Well - no. This is a feature that is a deliberate part of the design and is well documented: docs.raku.org/language/regexes#\d_....

A bug is when the software does not perform according to the specification. OK you do not like it, so say that. I get that you may not have time to learn new stuff when you are doing a "speedrun".

So let's say a bug is when there is some software out there that your new version of compiler breaks. Well, no again - because no one is relying on this since raku is a new language (albeit with deep roots in perl5).

You do not seem to be able to answer my main point - which is that PCRE is stagnant - with every language just blindly copying the perl4 implementation. Also that PCRE is biased to western / latin text.

Let me put it another way - unicode has this really cool set of features called properties that no other regex engine has been able to embrace. So let's say you want to design a new generation regex that supports unicode. Do you take the unicode definition of newline or the ascii definition or both? Sure raku regex is a "breaking change" to PCRE ... but it applies the KISS design principle and embraces all aspects of unicode in a single, unified approach. It eschews the idea that you should have a unicode mode and an ascii mode side by side. This is a good programming principle, right?

Raku has a very standardised design - so it applies the (very comprehensive) unicode properties to all the built in character classes where - not just \d, but \w, \n, \c etc. So for a coder that values elegance and power that is standard regardless of local language, this is a better solution than a mode bit (or manual distinctions).

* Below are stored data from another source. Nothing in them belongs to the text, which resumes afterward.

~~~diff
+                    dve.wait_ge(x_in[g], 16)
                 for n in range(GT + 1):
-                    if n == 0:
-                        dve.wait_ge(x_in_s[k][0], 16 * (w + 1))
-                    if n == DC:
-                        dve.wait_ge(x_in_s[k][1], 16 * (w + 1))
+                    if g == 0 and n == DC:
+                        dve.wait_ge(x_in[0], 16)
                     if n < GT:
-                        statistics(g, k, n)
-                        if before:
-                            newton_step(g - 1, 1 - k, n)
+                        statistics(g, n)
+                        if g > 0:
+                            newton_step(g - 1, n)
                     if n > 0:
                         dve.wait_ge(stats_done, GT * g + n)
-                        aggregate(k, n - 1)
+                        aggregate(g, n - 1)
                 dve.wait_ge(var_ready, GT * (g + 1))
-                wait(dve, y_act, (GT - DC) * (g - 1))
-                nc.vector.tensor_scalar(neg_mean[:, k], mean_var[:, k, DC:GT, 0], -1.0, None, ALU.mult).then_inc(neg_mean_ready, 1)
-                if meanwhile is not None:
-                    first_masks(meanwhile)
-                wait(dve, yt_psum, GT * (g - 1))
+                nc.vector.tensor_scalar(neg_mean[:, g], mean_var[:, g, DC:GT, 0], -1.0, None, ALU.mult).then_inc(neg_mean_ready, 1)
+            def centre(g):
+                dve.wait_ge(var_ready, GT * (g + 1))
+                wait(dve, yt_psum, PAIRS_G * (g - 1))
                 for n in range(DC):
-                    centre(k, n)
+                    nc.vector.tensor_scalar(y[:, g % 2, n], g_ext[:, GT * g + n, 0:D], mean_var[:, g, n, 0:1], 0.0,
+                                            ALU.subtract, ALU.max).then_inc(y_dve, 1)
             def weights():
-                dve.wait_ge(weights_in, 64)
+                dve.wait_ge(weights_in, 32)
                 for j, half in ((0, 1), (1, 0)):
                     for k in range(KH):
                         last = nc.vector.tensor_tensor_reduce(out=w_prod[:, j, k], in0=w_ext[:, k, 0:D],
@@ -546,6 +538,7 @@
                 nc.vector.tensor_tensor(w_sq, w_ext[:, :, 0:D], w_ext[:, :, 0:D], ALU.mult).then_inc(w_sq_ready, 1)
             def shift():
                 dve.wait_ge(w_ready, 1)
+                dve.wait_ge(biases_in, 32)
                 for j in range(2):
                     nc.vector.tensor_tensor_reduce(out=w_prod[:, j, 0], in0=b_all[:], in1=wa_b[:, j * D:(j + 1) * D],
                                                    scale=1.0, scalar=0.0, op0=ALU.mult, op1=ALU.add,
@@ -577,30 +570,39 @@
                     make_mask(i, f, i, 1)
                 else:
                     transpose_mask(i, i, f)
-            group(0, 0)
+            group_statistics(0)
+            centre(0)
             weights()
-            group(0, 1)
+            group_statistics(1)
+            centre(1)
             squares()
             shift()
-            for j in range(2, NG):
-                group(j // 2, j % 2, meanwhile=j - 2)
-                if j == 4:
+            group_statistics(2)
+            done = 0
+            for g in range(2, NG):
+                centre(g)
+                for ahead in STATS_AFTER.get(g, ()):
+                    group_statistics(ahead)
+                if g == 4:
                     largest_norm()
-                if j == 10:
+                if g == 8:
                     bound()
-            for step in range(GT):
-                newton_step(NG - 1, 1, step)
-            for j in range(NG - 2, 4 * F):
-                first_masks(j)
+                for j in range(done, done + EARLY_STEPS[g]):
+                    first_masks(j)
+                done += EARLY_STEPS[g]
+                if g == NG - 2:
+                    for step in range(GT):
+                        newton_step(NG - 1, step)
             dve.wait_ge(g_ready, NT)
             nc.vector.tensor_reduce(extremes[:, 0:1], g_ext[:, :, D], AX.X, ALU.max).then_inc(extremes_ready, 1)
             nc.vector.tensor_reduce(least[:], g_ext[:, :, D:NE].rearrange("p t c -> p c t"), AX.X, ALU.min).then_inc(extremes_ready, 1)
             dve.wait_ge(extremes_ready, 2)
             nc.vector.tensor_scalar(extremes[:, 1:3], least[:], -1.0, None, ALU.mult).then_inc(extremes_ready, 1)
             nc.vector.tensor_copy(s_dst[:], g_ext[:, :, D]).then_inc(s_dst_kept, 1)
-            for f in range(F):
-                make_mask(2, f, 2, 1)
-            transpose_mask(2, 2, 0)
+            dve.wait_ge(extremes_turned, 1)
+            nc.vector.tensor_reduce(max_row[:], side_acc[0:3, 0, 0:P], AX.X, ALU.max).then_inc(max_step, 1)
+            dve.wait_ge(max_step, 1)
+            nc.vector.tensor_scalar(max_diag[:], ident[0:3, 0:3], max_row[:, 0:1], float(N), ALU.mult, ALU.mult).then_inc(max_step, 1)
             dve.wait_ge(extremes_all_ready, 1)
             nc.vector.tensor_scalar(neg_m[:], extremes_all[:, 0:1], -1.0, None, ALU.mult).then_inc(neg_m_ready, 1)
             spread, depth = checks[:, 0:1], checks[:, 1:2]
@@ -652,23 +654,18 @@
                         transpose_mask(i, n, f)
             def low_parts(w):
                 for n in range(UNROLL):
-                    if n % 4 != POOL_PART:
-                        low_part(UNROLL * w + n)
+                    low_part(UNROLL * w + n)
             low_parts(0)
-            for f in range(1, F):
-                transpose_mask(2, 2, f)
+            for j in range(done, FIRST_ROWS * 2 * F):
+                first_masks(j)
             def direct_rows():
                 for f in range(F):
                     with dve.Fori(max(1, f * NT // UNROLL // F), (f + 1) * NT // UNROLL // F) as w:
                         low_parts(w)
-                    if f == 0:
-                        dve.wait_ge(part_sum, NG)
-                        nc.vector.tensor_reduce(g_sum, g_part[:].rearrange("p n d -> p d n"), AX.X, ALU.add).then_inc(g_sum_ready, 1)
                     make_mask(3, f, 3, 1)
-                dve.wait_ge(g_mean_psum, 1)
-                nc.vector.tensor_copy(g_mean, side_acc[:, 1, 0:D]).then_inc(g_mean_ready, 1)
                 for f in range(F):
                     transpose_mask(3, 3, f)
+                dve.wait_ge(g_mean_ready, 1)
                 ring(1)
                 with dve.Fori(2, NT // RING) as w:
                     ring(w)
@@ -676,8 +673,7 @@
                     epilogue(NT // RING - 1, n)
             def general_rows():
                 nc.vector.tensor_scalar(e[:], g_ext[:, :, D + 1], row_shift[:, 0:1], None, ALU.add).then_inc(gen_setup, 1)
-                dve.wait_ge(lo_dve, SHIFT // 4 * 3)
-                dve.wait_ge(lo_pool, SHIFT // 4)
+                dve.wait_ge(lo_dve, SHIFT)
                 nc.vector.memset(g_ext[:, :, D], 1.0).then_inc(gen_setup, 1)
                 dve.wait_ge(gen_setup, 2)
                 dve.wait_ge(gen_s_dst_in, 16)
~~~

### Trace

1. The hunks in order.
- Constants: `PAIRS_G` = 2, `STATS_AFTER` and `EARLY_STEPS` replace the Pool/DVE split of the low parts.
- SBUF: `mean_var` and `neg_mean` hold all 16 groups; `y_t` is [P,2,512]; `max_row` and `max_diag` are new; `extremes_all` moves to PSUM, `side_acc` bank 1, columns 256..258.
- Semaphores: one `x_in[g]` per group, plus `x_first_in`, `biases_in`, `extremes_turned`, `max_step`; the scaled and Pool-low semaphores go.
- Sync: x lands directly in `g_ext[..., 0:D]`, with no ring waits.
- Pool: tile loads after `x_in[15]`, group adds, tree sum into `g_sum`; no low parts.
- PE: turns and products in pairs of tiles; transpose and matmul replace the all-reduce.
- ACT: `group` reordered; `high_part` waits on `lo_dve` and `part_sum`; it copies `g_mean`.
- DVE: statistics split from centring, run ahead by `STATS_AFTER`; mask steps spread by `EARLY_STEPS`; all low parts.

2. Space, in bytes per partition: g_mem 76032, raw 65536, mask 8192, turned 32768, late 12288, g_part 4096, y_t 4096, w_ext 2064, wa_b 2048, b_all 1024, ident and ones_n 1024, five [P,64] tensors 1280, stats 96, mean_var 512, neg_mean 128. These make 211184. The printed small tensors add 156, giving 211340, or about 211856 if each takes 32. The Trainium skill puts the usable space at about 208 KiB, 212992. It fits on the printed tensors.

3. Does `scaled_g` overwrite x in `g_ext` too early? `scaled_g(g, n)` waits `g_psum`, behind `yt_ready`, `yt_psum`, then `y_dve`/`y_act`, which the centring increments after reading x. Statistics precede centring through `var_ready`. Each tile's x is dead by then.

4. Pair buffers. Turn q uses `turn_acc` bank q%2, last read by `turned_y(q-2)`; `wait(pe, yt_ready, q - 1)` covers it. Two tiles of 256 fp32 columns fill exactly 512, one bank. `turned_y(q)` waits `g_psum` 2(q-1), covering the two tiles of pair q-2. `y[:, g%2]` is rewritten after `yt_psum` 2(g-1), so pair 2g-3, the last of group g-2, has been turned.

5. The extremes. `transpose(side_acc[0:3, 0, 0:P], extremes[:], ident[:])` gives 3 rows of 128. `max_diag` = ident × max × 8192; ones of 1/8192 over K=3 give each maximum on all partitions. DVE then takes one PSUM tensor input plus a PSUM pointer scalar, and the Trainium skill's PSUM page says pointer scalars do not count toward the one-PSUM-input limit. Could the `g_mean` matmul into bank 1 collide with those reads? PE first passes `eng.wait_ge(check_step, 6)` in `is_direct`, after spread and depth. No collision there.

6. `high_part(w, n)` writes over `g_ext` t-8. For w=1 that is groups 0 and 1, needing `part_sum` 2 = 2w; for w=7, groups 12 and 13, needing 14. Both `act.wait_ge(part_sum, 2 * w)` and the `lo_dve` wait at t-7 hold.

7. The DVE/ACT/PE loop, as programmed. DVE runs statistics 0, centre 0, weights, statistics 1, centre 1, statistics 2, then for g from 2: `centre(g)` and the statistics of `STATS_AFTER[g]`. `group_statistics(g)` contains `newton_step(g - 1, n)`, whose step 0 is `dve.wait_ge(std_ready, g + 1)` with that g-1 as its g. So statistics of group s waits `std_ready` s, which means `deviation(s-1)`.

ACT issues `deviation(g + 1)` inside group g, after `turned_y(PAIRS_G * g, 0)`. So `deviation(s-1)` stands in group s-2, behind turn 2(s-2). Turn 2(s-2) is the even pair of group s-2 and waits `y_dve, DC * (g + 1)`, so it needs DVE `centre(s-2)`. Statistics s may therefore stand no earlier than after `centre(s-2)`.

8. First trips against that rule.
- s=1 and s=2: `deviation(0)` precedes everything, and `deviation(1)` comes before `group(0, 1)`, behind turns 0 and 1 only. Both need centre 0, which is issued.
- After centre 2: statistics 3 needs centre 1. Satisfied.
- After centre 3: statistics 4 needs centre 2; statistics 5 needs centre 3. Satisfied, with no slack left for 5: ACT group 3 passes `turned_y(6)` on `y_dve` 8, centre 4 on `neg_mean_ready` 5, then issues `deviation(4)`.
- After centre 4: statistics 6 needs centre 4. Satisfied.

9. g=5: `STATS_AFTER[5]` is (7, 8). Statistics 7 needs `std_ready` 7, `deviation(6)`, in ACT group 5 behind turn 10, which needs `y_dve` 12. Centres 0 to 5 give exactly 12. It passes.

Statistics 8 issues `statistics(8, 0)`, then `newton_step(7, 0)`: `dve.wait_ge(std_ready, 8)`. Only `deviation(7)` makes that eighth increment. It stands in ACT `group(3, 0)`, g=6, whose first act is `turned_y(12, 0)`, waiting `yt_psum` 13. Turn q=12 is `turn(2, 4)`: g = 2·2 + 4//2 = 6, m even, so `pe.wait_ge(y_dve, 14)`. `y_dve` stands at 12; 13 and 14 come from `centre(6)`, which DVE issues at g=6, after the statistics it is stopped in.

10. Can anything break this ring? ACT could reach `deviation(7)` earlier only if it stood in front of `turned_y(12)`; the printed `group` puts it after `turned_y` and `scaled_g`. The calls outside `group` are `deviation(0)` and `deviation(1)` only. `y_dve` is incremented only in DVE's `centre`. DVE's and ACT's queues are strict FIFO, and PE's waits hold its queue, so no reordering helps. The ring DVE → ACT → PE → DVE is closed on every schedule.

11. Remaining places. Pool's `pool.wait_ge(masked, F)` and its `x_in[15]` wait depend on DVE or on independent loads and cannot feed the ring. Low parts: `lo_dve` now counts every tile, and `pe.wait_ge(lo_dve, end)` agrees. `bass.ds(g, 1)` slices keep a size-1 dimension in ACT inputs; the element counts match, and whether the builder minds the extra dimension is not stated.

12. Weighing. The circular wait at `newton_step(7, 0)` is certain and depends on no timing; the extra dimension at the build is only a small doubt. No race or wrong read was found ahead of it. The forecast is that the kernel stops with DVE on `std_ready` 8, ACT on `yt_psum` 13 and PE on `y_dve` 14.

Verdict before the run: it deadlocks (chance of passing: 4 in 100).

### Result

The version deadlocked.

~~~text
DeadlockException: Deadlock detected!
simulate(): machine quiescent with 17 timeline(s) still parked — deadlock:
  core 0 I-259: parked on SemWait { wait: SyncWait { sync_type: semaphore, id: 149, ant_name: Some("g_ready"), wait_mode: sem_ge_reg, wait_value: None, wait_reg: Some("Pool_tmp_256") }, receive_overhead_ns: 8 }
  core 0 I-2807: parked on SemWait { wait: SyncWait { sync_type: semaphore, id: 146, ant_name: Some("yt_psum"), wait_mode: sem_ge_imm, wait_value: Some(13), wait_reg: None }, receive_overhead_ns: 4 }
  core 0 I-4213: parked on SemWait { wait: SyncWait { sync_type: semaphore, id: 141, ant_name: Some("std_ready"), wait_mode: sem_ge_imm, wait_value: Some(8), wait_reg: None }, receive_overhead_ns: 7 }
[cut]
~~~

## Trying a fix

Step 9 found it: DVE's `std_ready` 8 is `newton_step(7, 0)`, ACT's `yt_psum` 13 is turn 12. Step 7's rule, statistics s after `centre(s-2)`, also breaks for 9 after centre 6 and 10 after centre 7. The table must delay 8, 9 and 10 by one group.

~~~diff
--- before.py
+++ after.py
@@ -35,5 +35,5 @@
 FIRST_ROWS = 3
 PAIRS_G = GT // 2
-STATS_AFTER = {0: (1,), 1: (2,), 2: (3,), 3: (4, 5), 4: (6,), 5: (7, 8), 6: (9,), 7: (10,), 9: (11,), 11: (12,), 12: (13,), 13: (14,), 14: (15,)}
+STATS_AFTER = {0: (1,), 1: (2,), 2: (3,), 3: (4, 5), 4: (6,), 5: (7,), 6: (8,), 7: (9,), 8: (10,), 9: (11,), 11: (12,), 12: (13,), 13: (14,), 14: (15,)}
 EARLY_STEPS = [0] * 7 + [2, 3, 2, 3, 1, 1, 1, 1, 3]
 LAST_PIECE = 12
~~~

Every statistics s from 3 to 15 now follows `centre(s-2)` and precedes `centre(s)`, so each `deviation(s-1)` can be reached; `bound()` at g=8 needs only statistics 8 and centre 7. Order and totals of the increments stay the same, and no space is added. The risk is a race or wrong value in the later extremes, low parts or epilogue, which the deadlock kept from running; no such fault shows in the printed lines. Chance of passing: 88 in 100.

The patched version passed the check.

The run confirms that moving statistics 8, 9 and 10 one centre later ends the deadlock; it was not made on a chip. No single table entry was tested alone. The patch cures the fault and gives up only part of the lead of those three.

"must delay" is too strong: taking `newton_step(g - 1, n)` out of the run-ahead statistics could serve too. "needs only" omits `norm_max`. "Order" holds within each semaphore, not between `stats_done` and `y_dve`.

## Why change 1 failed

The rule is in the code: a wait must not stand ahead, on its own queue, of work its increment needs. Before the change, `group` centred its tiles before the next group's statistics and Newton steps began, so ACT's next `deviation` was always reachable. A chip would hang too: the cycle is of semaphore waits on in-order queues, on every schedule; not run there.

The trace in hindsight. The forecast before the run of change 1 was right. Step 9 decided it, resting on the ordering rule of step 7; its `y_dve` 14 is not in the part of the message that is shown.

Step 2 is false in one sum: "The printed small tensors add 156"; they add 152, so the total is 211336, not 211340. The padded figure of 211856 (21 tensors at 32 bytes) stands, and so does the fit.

So it maybe that this is overkill just for \d ... but it is much more straightforward to have it everywhere the same.

Your Ezhil example is cool, but you do not explain that \w matches (etc) can be done in raku, and you would be stuck regexing Tamil without that, right? And your example will fail if someone uses a Tamil digit char instead of a latin digit char?

What if there were a programming language that can do pretty much what Ezhil can do (yes including localised / unicode operators in a sub language or 'slang') - but for every system of writing on the planet.

Oh - there is and it's called raku.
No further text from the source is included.